Como
se escreve (pensa) sobre um filme que, afinal, são dois que, afinal, é apenas
um?
Contudo, distintos.
Através de um magistral trabalho de sapa que os liga pelo diálogo de um dos filmes
que aparece como reflexo reflectido e cruzado em voz off no outro (Tiago Raposinho).
Um trabalho magnífico de anotação (quem foi?); de gestos, olhares e silêncios; de guarda-roupa
(Nádia Santos Henriques), acção de “janela indiscreta” que provoca
a penetração das três histórias sequenciais de «Viver Mal» na história de
Piedade que, como reflexo fotográfico (Leonor Teles), a vai definindo e até
algumas vezes provocando.
Em
«Mal Viver» o realizador dá-nos tempo de olhar e consagrar uma arquitectura parada, suspensa, diabolicamente suspensa, na violência dos
silêncios que vão ostentando em cascata a oprimida repulsa de ser mãe.
E
esse é o ponto vital deste filme. É a demonstração de que a maternidade também
acarreta o obediente obrigação de ser mãe, que lhe é conferido pela sociedade, mas que
nunca olha para o facto de que, ser mãe, é igualmente, o desconsolo da solidão,
o sofrimento doloroso de dar à luz uma espécie de órgão vital que, logo após o
nascimento e de tudo exigir, partirá mais tarde para a indiferença, senão para
a hostilidade e confrontação violenta de quem lhe ofereceu a aquosa vida
amniótica.
Piedade
(Anabela Moreira) é o centro da impossibilidade maternal.
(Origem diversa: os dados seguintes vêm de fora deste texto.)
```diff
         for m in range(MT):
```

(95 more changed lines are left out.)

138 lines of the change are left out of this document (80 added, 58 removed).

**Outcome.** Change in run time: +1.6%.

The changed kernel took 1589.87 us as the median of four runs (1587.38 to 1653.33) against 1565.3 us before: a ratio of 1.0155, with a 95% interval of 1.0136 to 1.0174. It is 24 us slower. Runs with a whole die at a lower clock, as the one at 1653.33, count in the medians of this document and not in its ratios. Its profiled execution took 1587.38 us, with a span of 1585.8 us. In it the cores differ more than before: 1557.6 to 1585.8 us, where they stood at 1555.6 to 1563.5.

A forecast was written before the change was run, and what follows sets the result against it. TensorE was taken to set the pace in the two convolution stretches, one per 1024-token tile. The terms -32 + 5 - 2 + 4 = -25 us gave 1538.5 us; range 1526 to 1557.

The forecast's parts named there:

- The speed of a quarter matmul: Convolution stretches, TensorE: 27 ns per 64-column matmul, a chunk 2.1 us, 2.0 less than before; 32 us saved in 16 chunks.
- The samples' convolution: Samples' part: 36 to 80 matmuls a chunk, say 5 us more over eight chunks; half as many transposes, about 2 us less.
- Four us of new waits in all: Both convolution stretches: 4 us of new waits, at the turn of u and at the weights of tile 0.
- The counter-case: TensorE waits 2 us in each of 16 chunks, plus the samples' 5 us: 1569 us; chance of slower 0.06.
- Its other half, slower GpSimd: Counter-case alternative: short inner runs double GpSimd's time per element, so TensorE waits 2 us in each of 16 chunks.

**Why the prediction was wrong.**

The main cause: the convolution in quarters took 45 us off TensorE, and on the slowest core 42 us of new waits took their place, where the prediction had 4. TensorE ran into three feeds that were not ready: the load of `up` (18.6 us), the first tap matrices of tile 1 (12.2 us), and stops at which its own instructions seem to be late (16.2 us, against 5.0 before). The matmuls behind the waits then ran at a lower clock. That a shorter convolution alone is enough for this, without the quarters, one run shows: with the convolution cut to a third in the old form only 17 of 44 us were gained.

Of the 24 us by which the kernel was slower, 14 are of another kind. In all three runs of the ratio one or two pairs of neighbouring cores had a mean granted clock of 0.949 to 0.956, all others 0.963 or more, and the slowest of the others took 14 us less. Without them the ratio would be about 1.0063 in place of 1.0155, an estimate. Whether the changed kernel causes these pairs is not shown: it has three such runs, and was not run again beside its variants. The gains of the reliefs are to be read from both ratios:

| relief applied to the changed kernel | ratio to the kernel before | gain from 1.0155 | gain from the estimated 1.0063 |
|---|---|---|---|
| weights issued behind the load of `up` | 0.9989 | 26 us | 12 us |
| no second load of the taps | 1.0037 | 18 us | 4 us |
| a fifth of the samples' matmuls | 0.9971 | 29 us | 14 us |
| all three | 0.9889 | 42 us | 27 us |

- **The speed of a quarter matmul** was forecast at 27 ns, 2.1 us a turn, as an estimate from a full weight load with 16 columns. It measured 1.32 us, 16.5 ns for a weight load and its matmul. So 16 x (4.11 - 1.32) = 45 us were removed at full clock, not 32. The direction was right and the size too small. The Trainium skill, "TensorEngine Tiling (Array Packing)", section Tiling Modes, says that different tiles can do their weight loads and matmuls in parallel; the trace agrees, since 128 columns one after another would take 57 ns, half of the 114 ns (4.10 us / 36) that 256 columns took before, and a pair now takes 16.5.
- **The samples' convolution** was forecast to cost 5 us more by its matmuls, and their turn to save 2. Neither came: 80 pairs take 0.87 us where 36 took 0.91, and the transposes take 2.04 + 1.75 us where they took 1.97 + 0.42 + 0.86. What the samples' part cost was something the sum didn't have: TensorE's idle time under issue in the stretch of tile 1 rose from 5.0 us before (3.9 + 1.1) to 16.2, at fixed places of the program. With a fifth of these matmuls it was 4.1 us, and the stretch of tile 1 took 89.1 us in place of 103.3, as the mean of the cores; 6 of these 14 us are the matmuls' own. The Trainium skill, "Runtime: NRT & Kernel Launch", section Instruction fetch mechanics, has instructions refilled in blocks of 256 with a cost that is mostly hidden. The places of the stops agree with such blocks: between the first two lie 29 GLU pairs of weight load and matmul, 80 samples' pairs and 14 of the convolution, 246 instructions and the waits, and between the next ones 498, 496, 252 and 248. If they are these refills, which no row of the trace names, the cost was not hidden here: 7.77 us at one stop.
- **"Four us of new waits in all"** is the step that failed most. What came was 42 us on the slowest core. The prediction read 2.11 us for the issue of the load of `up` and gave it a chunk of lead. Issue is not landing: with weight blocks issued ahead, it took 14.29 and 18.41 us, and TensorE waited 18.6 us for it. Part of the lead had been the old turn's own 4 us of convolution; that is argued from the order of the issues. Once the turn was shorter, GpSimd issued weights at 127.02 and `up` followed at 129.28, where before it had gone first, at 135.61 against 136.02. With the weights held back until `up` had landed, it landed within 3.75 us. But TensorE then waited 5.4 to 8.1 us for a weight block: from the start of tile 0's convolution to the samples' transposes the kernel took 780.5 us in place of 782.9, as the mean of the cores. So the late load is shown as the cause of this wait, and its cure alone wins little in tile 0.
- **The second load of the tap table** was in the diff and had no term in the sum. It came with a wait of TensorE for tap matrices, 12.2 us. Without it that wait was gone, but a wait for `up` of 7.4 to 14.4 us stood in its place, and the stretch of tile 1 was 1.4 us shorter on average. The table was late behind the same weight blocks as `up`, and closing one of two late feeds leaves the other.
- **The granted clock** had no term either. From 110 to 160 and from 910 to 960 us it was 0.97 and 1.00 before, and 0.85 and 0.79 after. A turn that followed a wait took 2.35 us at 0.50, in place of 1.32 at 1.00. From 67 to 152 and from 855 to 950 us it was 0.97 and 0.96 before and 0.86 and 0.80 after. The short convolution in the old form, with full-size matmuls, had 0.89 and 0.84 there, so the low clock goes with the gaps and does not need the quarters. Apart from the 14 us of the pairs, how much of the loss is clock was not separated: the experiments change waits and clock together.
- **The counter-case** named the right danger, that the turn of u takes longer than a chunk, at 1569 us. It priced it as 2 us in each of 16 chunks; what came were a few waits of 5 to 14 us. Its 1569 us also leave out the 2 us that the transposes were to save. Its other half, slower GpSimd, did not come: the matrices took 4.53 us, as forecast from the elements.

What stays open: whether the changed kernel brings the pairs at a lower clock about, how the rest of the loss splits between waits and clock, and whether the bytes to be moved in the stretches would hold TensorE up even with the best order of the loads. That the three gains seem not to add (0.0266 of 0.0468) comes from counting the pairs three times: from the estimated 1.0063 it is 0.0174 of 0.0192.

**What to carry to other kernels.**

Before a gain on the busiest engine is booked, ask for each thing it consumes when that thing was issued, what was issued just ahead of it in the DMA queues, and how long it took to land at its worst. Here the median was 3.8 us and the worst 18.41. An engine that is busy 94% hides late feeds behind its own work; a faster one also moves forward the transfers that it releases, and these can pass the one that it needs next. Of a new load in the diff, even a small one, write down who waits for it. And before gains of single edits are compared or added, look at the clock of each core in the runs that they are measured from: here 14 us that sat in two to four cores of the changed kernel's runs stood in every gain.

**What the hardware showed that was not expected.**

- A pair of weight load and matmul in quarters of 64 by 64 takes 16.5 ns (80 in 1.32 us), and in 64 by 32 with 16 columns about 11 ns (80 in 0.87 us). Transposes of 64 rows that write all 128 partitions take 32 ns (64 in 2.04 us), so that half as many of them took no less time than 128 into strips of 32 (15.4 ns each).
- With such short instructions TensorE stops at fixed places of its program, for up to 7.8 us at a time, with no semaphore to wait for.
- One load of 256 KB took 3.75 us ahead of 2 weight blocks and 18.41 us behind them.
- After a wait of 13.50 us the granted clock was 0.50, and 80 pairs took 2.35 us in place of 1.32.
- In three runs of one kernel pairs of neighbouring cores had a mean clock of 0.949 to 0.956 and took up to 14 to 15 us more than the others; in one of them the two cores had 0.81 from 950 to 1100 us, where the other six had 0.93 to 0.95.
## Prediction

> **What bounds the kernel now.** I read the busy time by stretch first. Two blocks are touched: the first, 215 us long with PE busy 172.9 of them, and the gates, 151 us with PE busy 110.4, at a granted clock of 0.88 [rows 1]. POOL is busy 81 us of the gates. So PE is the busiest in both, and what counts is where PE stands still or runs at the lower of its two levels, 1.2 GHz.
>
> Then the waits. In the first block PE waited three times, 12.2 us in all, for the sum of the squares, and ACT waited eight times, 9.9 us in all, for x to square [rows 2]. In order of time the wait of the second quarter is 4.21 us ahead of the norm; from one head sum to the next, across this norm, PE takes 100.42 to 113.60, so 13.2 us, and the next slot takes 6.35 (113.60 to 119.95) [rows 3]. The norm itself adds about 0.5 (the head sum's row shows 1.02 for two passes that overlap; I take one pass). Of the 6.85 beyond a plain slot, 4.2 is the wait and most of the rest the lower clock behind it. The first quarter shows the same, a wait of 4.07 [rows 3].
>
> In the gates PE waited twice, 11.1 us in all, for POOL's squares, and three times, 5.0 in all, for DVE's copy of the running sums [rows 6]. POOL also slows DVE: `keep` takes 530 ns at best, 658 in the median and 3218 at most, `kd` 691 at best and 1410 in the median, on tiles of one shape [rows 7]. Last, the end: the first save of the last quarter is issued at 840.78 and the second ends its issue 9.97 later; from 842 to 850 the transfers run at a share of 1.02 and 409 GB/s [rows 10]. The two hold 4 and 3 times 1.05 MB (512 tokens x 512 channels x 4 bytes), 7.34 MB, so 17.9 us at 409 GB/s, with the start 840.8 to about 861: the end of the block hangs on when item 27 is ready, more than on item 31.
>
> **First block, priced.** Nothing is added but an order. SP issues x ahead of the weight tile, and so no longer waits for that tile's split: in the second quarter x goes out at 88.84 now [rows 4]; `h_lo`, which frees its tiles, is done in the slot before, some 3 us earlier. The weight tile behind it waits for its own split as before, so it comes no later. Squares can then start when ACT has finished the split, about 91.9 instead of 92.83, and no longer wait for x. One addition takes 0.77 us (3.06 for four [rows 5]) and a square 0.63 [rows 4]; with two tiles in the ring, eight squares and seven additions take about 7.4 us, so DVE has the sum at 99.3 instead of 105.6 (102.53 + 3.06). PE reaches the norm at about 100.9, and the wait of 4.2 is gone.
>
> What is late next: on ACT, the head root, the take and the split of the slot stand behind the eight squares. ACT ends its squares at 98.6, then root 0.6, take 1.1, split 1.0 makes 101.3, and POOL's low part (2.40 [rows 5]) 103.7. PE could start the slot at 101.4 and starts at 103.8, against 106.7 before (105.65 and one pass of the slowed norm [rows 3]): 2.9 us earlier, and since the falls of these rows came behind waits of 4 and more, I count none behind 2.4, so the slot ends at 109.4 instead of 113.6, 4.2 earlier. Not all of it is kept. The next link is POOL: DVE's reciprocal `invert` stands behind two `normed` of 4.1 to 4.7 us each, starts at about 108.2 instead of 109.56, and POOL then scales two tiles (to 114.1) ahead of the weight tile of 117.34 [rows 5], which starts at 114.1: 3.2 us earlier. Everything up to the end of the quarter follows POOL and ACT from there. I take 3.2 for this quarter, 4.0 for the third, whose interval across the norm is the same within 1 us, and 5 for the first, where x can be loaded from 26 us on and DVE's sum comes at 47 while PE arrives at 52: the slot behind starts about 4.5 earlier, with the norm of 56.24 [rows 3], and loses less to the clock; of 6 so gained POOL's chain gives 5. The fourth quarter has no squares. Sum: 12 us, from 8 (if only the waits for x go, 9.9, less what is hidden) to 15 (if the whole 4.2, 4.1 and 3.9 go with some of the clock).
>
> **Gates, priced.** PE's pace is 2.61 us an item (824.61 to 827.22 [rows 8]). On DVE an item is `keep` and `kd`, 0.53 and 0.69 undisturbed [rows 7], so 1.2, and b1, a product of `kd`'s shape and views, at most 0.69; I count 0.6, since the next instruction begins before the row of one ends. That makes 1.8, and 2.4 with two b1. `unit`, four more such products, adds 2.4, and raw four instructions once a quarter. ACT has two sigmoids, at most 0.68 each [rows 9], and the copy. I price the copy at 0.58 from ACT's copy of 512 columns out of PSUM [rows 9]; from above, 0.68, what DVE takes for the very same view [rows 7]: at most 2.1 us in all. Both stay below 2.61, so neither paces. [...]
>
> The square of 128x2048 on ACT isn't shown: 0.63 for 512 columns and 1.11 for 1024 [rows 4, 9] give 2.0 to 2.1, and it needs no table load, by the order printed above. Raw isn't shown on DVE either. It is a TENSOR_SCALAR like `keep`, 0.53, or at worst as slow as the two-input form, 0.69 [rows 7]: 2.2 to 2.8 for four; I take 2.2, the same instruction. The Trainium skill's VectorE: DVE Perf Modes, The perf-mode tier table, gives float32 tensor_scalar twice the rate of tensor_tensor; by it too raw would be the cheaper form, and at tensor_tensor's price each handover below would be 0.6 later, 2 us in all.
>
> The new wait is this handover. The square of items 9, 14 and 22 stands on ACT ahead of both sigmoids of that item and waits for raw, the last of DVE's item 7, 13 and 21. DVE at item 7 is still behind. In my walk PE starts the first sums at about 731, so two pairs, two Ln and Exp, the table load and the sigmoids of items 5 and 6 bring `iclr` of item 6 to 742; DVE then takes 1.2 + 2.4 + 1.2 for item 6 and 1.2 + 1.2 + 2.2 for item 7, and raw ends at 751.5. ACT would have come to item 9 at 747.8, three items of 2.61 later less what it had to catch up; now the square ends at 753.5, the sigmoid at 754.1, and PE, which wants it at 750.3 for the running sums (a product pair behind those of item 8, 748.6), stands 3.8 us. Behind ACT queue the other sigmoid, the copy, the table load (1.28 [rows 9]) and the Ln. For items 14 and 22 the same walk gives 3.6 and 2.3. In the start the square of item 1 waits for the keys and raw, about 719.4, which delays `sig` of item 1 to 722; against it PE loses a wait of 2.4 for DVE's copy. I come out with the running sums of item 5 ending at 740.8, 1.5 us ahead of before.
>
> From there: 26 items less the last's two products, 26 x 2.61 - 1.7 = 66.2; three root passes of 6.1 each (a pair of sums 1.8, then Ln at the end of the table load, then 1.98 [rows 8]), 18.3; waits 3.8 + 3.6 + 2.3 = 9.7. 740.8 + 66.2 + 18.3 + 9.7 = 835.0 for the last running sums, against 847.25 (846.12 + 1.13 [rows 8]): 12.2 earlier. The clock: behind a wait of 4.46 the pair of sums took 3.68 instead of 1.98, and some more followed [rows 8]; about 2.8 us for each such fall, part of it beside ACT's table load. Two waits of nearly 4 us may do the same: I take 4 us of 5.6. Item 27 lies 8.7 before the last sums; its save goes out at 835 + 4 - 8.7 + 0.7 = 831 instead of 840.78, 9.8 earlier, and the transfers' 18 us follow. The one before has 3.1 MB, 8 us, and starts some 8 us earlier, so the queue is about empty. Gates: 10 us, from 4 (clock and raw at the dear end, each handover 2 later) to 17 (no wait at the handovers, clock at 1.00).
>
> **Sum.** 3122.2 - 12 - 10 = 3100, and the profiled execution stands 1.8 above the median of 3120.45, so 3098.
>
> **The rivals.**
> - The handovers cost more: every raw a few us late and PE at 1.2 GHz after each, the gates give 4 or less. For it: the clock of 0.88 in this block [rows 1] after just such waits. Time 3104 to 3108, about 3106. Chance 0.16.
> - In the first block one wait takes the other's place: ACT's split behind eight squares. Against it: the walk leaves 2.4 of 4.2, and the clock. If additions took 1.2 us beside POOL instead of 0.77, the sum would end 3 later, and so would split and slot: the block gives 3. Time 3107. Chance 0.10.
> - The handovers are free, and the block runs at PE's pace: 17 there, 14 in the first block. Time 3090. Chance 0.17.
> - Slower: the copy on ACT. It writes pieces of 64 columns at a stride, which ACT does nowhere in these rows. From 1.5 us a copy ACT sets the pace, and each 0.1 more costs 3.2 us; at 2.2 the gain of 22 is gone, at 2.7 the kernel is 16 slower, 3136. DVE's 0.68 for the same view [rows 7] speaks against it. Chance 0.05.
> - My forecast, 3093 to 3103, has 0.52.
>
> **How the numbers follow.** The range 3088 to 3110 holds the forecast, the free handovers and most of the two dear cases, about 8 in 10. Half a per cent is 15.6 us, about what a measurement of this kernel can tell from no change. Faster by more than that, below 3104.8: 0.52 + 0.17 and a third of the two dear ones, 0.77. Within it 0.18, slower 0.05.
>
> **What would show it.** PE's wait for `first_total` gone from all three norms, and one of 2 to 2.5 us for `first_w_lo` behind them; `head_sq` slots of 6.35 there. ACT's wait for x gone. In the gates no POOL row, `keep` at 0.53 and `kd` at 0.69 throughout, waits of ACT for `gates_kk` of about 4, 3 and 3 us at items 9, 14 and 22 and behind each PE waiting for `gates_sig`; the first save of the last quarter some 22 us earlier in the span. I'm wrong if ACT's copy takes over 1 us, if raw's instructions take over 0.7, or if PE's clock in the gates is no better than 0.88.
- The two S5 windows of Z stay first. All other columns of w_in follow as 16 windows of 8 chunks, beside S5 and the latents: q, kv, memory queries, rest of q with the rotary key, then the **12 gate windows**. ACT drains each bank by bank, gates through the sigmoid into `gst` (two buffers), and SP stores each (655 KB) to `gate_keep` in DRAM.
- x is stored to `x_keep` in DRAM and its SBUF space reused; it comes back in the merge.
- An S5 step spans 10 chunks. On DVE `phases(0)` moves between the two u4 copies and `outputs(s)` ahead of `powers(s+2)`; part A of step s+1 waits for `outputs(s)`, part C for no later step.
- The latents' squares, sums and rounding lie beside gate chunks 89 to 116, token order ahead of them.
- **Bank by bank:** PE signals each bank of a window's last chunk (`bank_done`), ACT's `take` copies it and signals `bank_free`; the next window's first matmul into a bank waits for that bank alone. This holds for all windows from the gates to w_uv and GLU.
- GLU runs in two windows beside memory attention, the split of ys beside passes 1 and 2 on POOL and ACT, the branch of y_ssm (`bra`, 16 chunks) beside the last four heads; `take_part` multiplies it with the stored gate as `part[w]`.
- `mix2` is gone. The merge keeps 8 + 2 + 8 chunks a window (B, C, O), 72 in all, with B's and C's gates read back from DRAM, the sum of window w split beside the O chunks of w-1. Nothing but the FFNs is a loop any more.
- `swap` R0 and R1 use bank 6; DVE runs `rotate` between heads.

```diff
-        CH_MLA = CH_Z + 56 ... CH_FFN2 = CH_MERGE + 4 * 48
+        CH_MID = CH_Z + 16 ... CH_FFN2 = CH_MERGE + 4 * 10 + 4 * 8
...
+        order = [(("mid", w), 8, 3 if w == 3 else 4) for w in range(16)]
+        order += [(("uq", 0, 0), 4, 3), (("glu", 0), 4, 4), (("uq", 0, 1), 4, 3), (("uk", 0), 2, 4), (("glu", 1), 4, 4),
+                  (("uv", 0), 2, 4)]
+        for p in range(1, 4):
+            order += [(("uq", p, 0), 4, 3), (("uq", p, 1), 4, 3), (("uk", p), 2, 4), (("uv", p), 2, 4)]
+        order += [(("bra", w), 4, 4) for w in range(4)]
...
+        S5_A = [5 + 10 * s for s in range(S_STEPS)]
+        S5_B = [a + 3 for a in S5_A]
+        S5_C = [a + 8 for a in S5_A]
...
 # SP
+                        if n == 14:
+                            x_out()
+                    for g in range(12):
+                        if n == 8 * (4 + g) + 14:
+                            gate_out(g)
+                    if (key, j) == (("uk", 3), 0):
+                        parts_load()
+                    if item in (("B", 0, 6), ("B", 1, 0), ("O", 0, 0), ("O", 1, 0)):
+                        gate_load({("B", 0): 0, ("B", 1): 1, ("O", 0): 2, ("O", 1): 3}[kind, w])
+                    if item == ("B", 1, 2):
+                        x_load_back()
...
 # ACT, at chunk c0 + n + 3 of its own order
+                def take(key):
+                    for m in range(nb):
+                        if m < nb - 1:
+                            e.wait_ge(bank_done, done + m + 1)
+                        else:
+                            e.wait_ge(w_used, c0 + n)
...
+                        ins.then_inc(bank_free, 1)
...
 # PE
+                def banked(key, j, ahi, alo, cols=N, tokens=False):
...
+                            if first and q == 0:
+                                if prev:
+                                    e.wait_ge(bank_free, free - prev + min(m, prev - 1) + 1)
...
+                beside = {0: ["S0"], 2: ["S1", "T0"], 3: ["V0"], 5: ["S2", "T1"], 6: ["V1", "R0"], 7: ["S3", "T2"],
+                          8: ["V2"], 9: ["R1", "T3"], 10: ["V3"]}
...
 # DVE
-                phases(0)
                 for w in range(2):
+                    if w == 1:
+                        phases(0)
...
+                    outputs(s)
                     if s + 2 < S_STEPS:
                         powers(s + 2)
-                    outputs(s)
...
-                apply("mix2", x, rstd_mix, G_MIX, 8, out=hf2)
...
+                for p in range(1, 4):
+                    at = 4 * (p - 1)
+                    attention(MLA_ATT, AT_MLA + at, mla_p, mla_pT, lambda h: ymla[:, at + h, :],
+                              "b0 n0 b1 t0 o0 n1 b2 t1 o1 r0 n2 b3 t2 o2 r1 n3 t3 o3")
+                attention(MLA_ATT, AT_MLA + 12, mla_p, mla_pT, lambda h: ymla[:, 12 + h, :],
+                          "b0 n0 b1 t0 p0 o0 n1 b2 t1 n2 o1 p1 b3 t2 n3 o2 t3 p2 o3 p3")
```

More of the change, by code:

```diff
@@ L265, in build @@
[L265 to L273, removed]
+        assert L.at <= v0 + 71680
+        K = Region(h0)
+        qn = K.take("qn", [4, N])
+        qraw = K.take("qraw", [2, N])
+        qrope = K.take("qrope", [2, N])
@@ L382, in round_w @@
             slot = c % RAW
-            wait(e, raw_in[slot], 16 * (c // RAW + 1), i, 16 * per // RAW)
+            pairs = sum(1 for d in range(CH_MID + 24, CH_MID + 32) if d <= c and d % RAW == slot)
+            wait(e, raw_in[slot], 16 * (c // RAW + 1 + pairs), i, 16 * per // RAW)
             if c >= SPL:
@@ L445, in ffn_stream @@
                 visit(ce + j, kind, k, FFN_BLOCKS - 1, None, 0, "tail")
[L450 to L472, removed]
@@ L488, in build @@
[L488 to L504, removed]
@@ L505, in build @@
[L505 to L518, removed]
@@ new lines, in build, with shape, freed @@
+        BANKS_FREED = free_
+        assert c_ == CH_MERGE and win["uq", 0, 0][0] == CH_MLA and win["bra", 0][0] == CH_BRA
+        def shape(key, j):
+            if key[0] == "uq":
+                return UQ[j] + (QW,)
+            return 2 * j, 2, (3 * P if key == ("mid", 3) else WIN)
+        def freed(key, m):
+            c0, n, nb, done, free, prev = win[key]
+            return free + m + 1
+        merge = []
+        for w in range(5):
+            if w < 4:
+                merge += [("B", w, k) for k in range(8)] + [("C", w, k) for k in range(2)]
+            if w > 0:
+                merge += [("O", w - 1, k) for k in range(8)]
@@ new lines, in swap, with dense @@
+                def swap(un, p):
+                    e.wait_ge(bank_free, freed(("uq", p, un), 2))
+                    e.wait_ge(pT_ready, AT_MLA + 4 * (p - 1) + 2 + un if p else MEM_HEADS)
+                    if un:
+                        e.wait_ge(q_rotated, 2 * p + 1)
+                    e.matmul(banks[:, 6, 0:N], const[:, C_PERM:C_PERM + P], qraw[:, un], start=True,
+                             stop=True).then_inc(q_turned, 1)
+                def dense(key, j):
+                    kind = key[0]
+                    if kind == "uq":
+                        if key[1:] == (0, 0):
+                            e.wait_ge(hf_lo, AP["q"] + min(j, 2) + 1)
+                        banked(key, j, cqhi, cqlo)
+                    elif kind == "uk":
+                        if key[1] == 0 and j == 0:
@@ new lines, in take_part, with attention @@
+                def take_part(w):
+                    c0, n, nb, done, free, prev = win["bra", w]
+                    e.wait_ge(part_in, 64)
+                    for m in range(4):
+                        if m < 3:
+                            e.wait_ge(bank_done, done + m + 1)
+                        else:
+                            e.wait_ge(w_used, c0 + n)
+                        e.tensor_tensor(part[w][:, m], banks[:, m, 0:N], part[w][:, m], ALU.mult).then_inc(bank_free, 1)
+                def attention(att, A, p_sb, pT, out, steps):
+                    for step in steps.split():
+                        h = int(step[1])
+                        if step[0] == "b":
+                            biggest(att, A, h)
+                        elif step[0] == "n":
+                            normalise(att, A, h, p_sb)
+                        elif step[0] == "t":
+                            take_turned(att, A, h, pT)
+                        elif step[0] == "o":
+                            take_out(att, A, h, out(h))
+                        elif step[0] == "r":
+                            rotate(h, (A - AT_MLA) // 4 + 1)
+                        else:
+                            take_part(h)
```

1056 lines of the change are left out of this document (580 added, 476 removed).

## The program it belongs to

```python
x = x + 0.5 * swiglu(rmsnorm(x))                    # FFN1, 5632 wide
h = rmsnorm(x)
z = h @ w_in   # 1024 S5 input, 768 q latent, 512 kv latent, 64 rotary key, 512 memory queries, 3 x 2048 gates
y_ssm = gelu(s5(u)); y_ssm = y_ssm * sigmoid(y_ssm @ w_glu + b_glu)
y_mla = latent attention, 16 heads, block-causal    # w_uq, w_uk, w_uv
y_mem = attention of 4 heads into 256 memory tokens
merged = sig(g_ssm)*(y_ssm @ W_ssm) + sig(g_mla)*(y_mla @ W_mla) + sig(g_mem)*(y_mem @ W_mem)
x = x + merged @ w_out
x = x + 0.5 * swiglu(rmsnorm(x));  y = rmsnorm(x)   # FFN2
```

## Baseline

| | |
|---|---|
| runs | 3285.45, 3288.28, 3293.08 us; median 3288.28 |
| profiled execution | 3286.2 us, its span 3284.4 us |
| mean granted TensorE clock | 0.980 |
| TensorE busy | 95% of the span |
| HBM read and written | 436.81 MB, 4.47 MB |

É a consequência e a
causa de uma rede genealógica de egocentrismo possessivo e ciumento. É a
não-mãe. (Todas as outras o são também). Ela que concentra o poder de todo o mal, como aquela árvore doente
deixada na floresta para que seja ela o pasto de insectos xilófagos e fungos
predadores.
Piedade
é o seu nome para que o espectador lhe renda homenagem como a uma santa
martirizada. A sua Alma é a cadelinha que a protege da turba e que todos podem
ostensivamente e verbalmente odiar. Conhecer-lhe-emos o seu fim?
Este
filme demostra que nem sempre é possível santificar a palavra mãe e que este
vocábulo acarreta desde o início o princípio do inelutável fim.
«Mal Viver», um dos painéis de um retábulo duplo que ficará para a história do cinema.
jef,
maio 2023
«Mal Viver» de João Canijo. Com Anabela Moreira, Rita Blanco, Madalena Almeida, Cleia
Almeida, Nuno Lopes, Filipa Areosa, Leonor Silveira, Vera Barreto, Rafael
Morais, Lia Carvalho, Beatriz Batarda, Carolina Amaral, Leonor Vasconcelos.
Argumento: João Canijo. Produção: Pedro Borges, François
d'Artemare. Fotografia: Leonor Teles. Som: Tiago Raposinho. Guarda-roupa: Nádia
Santos Henriques. Portugal, França, 2023, Cores, 127 min.